Urteil des BGH vom 09.06.2008

BGH (stpo, steuerhinterziehung, hinterziehung, stgb, rechtsmittel, freiheitsstrafe, höhe, arbeitsentgelt, abgabe, beschränkung)

5 StR 98/08
BUNDESGERICHTSHOF
BESCHLUSS
vom 9. Juni 2008
in der Strafsache
gegen
1.
2.
wegen Steuerhinterziehung u. a.
- 2 -
Der 5. Strafsenat des Bundesgerichtshofs hat am 9. Juni 2008
beschlossen:
1. Auf die Revision des Angeklagten W. K.
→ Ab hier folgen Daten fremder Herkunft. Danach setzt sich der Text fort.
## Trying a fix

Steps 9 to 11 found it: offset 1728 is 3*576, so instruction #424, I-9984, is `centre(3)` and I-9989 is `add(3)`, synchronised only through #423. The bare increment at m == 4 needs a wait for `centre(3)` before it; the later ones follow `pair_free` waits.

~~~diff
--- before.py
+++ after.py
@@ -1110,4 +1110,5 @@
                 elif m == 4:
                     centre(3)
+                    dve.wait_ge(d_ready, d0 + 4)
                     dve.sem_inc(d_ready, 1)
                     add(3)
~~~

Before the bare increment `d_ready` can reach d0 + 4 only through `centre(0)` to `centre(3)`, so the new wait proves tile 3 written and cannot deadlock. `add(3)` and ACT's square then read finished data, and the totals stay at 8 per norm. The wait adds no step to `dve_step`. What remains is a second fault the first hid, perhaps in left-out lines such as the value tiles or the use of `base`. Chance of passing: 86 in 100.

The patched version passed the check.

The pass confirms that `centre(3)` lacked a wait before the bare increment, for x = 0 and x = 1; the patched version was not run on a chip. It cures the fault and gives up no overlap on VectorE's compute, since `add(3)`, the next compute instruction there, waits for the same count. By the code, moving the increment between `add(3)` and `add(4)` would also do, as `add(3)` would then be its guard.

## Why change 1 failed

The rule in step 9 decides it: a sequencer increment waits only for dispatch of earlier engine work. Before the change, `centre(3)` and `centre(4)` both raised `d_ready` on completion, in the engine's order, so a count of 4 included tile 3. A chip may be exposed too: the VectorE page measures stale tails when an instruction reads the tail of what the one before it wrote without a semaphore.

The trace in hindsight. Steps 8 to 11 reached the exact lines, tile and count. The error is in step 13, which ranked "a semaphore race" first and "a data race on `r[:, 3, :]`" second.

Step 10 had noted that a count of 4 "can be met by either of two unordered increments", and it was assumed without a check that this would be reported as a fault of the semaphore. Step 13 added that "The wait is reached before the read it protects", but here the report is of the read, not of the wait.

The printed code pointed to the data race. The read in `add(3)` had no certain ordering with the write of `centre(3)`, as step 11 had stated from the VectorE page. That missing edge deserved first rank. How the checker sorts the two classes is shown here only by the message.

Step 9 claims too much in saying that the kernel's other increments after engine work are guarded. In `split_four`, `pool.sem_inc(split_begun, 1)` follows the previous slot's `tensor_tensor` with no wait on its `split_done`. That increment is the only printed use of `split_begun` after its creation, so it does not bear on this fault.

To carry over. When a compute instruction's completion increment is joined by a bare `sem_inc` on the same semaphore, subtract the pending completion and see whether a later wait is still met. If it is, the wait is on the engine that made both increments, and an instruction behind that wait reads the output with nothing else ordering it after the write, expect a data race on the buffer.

gegen das Urteil des Landgerichts Koblenz vom 25. Sep-
tember 2007 wird
a) das Verfahren
aa) gemäß § 154 Abs. 2 StPO eingestellt, soweit der
Angeklagte in den Fällen II. 1 sowie II. 2. a bis
II. 2. i der Urteilsgründe verurteilt worden ist; in-
soweit werden die Kosten des Verfahrens und die
notwendigen Auslagen des Angeklagten der
Staatskasse auferlegt;
bb) gemäß § 154a Abs. 2 StPO im Komplex II. 4 der
Urteilsgründe auf den Vorwurf der Hinterziehung
von Körperschaftsteuer im Veranlagungszeitraum
1999 (II. 4. a der Urteilsgründe) beschränkt;
b) das vorbezeichnete Urteil
aa) entsprechend a) im Schuldspruch dahin geändert,
dass der Angeklagte der Steuerhinterziehung in
fünf Fällen schuldig ist;
bb) gemäß § 349 Abs. 4 StPO im Ausspruch über die
Gesamtstrafe aufgehoben.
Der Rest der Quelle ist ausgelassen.